8月15日の「終戦の日」を前に平和について考えます。
長年にわたり、戦争の記憶を伝え続けてきた県遺族会の取り組みと直面している課題についてお伝えします。

(河野亜耶記者)
「戦後81年。戦争体験者が減少する中、記憶をどう次の世代へつないでいくのか。

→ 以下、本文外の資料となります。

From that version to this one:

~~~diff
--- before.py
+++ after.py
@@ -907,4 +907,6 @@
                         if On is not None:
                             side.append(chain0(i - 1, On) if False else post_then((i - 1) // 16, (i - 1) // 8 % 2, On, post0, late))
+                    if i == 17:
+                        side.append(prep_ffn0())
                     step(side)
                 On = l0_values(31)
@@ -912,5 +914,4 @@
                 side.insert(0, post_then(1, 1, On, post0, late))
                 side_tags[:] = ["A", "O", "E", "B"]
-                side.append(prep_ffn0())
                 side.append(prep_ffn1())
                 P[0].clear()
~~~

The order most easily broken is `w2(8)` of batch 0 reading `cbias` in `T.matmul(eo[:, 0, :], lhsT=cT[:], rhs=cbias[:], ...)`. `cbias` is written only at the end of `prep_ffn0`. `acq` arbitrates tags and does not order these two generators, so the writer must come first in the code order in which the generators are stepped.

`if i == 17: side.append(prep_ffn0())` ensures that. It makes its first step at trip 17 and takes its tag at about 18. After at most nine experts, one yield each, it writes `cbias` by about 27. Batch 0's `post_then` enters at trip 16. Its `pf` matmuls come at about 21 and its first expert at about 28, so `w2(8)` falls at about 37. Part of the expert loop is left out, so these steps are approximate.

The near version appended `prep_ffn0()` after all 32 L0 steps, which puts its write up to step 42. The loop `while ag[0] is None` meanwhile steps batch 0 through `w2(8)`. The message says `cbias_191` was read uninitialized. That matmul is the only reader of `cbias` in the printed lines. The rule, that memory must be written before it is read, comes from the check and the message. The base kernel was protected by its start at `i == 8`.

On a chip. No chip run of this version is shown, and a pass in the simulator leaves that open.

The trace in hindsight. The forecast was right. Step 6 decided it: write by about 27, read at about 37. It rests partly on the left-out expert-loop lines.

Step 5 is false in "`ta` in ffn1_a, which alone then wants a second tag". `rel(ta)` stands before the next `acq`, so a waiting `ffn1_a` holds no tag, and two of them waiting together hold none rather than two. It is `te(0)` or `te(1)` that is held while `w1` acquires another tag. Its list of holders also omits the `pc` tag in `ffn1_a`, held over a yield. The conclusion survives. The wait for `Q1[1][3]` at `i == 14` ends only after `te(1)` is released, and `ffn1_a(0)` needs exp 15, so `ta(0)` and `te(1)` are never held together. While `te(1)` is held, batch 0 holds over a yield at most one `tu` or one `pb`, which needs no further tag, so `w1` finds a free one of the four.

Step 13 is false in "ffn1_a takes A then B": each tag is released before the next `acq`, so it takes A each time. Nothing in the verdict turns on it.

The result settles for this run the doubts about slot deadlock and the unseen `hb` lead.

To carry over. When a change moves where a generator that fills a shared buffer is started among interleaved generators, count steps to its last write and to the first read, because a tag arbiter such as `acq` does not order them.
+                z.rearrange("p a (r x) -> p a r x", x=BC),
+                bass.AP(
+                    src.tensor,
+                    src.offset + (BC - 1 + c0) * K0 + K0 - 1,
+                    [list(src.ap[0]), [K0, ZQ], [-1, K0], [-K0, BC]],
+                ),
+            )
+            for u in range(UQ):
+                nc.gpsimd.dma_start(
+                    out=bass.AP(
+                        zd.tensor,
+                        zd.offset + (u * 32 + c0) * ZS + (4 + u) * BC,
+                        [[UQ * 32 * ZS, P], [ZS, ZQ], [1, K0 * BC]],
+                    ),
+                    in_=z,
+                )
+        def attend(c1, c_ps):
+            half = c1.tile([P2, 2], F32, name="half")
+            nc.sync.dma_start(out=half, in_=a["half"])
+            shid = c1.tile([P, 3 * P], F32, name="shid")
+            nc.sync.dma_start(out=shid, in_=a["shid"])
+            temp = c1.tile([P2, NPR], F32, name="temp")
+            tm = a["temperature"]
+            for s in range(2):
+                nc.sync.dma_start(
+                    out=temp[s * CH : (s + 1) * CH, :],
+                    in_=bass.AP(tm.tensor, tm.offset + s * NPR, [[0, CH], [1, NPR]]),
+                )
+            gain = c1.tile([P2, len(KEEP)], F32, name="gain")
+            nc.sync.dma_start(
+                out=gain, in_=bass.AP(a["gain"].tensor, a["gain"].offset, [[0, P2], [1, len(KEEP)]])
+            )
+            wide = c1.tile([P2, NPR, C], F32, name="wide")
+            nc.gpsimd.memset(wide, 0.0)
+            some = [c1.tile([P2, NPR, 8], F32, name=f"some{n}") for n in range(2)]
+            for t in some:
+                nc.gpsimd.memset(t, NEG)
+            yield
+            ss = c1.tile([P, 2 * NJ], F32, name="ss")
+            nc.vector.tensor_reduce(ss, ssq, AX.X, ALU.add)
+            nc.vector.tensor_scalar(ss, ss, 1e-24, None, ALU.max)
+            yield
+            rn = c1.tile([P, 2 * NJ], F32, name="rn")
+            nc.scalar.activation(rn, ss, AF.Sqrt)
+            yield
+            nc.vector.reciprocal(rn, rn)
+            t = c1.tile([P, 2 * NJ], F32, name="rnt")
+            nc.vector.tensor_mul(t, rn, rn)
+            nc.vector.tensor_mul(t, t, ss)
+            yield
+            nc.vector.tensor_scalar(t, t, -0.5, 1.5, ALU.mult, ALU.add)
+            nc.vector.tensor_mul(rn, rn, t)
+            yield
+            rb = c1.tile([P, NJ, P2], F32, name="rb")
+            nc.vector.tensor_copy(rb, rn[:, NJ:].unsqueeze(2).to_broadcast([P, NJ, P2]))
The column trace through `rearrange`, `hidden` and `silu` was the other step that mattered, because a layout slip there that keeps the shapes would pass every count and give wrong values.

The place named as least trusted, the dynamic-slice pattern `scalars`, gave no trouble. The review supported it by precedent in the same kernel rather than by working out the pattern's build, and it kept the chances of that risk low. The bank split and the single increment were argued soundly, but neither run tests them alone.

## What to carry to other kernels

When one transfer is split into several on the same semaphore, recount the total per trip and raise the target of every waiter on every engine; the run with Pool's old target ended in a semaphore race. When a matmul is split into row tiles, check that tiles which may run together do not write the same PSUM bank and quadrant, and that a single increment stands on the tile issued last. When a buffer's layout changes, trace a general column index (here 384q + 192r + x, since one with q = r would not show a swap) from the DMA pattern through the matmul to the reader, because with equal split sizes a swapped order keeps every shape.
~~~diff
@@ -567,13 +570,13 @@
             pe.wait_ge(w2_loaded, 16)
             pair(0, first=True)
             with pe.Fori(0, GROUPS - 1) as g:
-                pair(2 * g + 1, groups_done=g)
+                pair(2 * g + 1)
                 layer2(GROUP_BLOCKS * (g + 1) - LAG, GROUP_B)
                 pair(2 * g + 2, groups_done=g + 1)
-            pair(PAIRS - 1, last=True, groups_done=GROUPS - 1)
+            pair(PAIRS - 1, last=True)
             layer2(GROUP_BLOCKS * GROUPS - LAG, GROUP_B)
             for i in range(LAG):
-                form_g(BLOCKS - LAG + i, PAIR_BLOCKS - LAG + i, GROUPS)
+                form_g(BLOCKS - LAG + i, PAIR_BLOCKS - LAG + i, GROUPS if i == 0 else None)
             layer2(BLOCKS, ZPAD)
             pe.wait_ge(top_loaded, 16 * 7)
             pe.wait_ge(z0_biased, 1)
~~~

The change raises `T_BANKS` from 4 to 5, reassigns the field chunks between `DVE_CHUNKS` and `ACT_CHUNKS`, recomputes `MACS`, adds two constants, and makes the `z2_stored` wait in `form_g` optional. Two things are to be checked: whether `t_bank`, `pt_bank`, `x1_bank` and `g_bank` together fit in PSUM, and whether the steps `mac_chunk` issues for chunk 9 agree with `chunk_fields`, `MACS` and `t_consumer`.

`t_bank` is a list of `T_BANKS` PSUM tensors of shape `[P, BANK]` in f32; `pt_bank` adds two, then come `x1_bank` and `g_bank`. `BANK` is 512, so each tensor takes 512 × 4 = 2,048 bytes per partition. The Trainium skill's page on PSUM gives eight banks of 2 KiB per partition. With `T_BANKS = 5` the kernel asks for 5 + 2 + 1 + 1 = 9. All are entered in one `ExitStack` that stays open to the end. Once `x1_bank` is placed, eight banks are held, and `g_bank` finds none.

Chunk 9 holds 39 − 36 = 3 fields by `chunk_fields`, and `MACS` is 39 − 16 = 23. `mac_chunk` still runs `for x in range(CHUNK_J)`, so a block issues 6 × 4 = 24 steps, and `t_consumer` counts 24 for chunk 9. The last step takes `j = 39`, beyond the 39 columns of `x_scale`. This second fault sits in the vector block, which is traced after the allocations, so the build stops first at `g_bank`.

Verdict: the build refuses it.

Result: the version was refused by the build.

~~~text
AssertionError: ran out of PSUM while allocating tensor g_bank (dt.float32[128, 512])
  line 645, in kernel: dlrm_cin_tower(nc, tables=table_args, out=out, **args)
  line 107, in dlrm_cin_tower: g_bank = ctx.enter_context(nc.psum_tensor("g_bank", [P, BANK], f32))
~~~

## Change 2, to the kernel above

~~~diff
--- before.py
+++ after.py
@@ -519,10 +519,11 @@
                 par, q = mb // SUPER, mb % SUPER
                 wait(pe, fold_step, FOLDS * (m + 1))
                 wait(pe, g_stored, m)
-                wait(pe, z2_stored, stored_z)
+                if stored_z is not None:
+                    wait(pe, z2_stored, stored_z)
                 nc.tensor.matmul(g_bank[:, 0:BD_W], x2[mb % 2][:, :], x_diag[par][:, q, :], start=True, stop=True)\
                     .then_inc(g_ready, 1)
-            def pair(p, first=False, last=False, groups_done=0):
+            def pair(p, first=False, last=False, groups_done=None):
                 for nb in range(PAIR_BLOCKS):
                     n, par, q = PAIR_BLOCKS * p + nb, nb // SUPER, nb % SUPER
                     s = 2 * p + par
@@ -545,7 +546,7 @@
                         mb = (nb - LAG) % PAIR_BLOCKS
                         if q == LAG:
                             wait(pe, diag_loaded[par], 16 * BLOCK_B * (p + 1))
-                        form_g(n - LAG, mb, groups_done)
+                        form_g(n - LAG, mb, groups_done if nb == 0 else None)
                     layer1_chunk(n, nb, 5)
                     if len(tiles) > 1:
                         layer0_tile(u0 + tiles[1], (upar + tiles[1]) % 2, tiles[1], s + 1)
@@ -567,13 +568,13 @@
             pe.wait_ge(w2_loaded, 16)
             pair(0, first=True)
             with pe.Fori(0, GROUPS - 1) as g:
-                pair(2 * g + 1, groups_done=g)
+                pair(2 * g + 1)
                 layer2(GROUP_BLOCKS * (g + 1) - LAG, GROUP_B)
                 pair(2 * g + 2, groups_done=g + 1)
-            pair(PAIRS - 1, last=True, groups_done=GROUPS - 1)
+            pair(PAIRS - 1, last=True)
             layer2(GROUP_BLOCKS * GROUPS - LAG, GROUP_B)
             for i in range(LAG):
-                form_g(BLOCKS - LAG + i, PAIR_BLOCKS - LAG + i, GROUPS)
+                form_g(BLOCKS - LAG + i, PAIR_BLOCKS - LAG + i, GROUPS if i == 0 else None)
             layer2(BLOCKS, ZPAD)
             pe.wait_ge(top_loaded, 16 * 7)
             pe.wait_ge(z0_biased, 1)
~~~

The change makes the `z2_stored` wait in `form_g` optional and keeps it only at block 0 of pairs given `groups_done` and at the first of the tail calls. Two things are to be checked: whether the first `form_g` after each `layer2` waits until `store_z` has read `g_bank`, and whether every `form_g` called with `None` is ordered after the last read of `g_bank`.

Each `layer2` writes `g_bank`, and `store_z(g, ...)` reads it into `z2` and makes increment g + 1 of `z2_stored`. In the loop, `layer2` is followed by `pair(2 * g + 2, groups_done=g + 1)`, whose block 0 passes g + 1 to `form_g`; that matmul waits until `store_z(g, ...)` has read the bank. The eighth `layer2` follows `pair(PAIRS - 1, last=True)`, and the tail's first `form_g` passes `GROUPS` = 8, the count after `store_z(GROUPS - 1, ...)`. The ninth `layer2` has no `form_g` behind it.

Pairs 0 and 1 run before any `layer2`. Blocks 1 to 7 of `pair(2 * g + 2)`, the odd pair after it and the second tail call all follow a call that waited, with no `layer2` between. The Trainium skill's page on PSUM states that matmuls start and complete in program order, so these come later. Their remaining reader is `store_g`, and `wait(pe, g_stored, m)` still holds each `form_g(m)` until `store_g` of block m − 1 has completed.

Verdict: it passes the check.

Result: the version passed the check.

思いを聞きました」

宮崎市末広にある県遺族会館。
ここには県が2001年に設置した平和祈念資料展示室があります。
県遺族連合会が運営していて保管されている遺品や写真、遺書など約2300点のうち約300点が展示されています。
一つ一つの資料に込められているのは、戦争で大切な人を失った遺族の思い、そして二度と戦争を繰り返してほしくないという願いです。

(宮崎県遺族連合会 鎌田伸次事務局長)
「実際県内の遺族から提供されたものですが、全国的に実物が残っているのは、非常に少ないということで非常に貴重な遺品かなと思っております」
「遺族の方の思いを伝えるという「千人針」というものでございまして、(縫われている虎は女性が)どんな遠くに行っても必ず生きて帰るんだという思いが込めてあります」

「当時は決して口で帰ってきてねと言えなかった。ひと針ひと針にその思いを込めて戦地に向かう夫や子どもに託した資料」

また展示室には旧陸軍の従軍カメラマンが撮った写真や、宮崎出身の兵士の遺品などが並びます。

(宮崎県遺族連合会 鎌田伸次事務局長)
「かつて日本でもこの宮崎でも悲惨な戦争があって多くの方々が犠牲になったということを、ぜひ今だからこそ知っていただきたいなと思います」

遺族連合会では、学校などで平和への語り部活動や、実話をもとにした朗読劇を続けています。

(県遺族連合会 時任眞由美さん)
「使命感って言ったらおかしいのかもしれませんけど、(朗読劇を)20年近くやってるんですけど毎回やるたびに涙が出るんですね」

長年朗読劇の指導をしている時任眞由美さん。
戦時中、父親が少年飛行兵だった時任さんが大切にしているのは、「事実」を伝えることです。

(県遺族連合会 時任眞由美さん)
「平和であることを一番願ってるんですけど事実のみを伝える。作りごともしない・何がいけない・何が良かったということを決して言わずに『こんなことがあった』ということだけを伝えてるかな」

しかし戦争の記憶を伝える側にも大きな変化が起きています。
高齢化に伴う遺族会・会員の減少、ピーク時に約2万人いた会員は現在3300人余りに減りました。
そしてもう一つの課題が遺族会館の老朽化による平和祈念資料展示室の移設です。
県は先月遺族連合会などと移設先についての検討会を開きました。

(県福祉保健部・指導監査・援護課 長谷恵美子主幹)
「(県も)大事なものをお預かりして平和の尊さを伝えていきたいという思いはありますので、県民の方々に平和の尊さがしっかりと伝わるような施設にしていきたいと思っております」

移設先の候補には、県庁5号館などがあがっていて、県は年内に決定し来年、移設することにしています。

(宮崎県遺族連合会 鎌田伸次事務局長)
「戦争犠牲者に対して思いをはせて、平和を祈念するそういう場として、移設して理念を継承していただけるといいなと思います」

戦争の悲惨さと平和の尊さを未来に伝える貴重な資料には、戦争経験者や犠牲者の遺族の思いが込められています。